[redhat-lspp] Re: newrole, UID change, etc
Russell Coker
rcoker at redhat.com
Fri Apr 21 15:41:02 UTC 2006
On Fri, 2006-04-21 at 06:09 -0400, Daniel J Walsh wrote:
> Russell Coker wrote:
> > On Thu, 2006-04-20 at 08:59 -0400, Daniel J Walsh wrote:
> >> I am real concerned about the selinux=0 and enforcing=0 case on
> >> newrole. Since newrole is prompting for the users password, and not the
> >> root password, we need to be very careful if newrole can change UID.
> >>
> >
> > In terms of selinux=0, my plan was to disable such use of newrole in
> > that case. There is no benefit to using newrole when SE Linux is
> > disabled. Also we could have an option in the policy to determine
> > whether newrole should permit changing the UID so that even if a user is
> > inappropriately granted the access that newrole bases it's checks on
> > then the newrole program would check the permissions for it's own domain
> > too (usually newrole_t but policy could support running in other
> > domains).
> >
> > For enforcing=0 the case is similar to that of sudo.
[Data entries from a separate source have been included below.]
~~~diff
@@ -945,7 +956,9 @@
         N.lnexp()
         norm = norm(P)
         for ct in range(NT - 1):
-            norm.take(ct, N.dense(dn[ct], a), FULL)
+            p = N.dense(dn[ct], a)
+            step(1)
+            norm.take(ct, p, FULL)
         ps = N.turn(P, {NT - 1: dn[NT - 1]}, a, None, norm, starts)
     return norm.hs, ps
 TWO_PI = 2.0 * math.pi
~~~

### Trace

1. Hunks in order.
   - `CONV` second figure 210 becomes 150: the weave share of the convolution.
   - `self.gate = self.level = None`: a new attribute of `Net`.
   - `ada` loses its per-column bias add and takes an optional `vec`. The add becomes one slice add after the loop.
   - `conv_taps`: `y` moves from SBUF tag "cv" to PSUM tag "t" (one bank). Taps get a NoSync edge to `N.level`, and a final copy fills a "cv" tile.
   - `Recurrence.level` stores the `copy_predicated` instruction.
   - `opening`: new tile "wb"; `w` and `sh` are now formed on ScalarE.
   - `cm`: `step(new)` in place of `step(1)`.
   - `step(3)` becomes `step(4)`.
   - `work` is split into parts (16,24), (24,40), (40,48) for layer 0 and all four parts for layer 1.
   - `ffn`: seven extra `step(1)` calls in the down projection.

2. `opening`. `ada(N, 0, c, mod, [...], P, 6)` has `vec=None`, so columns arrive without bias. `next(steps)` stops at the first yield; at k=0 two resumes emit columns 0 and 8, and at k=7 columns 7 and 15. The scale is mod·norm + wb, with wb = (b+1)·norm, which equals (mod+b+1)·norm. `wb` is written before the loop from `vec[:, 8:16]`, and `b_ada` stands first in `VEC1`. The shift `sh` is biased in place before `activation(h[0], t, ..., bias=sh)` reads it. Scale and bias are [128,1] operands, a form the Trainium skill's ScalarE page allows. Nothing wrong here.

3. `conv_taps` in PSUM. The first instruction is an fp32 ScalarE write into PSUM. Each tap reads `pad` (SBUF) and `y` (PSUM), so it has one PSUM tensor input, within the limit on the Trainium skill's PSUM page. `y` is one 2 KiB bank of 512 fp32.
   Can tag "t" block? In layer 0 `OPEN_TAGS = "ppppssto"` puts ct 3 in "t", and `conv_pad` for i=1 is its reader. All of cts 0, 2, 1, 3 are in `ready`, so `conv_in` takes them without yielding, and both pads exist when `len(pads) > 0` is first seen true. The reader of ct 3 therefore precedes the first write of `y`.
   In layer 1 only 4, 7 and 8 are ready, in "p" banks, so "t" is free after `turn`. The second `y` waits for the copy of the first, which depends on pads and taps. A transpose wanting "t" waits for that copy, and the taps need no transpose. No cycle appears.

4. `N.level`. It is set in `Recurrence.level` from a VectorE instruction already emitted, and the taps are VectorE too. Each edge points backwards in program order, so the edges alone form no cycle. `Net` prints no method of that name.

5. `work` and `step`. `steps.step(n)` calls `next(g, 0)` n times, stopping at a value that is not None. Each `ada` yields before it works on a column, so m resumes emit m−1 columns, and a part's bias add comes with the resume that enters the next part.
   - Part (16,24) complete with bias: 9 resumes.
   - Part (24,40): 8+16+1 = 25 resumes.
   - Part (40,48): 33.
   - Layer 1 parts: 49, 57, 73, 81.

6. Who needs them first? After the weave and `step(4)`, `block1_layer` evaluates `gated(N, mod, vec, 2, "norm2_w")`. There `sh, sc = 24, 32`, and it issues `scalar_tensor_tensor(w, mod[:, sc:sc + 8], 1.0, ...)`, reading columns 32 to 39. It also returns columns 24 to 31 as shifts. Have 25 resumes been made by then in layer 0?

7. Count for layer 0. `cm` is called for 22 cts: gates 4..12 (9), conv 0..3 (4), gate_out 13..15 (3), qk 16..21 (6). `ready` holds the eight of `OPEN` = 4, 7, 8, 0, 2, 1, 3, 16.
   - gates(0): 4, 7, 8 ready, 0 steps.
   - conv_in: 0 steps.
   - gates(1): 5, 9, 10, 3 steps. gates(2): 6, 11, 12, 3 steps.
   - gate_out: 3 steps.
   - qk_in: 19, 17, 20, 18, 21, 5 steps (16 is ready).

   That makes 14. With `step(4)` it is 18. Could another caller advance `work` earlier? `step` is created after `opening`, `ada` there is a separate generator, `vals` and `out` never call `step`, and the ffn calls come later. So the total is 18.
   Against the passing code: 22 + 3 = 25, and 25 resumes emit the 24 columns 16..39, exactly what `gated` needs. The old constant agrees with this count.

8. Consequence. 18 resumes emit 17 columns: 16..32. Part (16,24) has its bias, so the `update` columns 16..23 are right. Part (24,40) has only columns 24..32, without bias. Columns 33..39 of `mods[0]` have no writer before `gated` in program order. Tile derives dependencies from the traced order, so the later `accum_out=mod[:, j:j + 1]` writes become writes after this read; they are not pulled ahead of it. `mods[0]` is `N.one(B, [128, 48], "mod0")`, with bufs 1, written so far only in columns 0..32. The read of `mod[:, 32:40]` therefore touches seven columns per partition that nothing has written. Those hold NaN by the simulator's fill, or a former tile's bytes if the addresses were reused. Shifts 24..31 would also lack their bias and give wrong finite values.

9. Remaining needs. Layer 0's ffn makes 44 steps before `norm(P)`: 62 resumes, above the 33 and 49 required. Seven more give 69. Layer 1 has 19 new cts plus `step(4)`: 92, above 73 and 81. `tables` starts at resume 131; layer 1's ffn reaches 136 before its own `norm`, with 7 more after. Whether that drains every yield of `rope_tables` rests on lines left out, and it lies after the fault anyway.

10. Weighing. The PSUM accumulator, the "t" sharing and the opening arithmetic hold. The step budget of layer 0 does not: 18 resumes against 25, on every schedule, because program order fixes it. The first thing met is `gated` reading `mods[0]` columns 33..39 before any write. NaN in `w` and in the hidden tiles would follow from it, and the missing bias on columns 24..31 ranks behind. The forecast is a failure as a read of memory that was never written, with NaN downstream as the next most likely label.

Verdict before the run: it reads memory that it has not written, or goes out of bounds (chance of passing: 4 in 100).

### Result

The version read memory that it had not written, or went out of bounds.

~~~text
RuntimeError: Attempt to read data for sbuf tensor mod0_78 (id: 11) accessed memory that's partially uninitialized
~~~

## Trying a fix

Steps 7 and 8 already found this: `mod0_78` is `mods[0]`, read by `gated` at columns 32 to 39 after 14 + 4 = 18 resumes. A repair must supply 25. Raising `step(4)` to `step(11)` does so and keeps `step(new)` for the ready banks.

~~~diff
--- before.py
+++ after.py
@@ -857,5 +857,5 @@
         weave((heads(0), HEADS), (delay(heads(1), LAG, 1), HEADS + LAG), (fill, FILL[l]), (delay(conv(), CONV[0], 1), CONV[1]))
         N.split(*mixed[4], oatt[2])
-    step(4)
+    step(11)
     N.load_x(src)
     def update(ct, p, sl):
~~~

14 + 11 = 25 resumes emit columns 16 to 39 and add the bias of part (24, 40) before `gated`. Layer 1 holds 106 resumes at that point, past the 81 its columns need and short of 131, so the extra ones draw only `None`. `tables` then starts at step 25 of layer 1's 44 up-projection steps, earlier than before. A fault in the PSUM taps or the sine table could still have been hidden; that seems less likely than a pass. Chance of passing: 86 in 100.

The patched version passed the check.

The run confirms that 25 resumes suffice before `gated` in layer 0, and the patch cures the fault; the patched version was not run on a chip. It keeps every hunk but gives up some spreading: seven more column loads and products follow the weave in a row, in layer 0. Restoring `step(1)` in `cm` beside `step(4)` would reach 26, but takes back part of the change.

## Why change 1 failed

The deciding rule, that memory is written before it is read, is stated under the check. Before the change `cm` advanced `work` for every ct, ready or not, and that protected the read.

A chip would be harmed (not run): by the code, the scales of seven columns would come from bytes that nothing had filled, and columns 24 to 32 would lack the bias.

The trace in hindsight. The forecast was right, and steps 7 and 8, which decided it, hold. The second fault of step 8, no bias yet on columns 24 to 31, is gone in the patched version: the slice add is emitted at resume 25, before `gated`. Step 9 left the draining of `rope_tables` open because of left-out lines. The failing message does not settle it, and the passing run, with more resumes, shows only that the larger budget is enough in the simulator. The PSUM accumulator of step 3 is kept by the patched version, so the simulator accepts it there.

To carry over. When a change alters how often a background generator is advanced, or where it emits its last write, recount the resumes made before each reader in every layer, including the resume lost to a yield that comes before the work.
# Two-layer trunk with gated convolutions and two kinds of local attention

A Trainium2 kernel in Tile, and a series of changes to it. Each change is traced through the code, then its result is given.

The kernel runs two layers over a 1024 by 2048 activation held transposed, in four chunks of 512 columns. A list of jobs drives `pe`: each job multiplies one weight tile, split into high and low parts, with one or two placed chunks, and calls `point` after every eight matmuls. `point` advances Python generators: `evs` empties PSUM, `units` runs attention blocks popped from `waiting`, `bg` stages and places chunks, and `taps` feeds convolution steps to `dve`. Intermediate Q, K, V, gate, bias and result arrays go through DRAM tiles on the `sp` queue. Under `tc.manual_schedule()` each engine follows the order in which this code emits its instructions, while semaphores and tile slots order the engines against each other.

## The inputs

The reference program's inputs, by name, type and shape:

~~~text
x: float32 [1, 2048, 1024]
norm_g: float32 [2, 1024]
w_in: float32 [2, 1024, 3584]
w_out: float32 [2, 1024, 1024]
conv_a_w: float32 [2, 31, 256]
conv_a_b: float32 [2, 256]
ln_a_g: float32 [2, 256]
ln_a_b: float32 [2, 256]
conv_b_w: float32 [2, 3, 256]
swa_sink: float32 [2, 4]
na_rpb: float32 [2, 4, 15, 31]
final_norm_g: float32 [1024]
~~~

Misconfiguring a
> > system such that newrole would permit inappropriate UID changes would be
> > no different from the same misconfiguration of sudo (changing to root
> > while only using your personal password is one of the most common
> > reasons for using it).
> >
> Except that newrole can be run by any user including guest accounts,
sudo may also be run by any user including guest accounts.
> apache, any account that has a login. sudo
> at least has the /etc/sudoers file.
All along I have been suggesting some configuration method that is
equivalent. As we generally do things through SE Linux policy not
through plain-text files we can continue this. Extending the policy to
controlling such things is not that difficult, the rough outline that's
still in the quotes above is one possibility.
> So I can set it up so dwalsh can
> gain access but no other accounts. I can not do this with your proposed
> newrole changes and enforcing=0.
No, but you could do it such that staff_r was sufficient. The only
thing that would be slightly confusing is that it would be necessary to
disable such functionality when in permissive mode.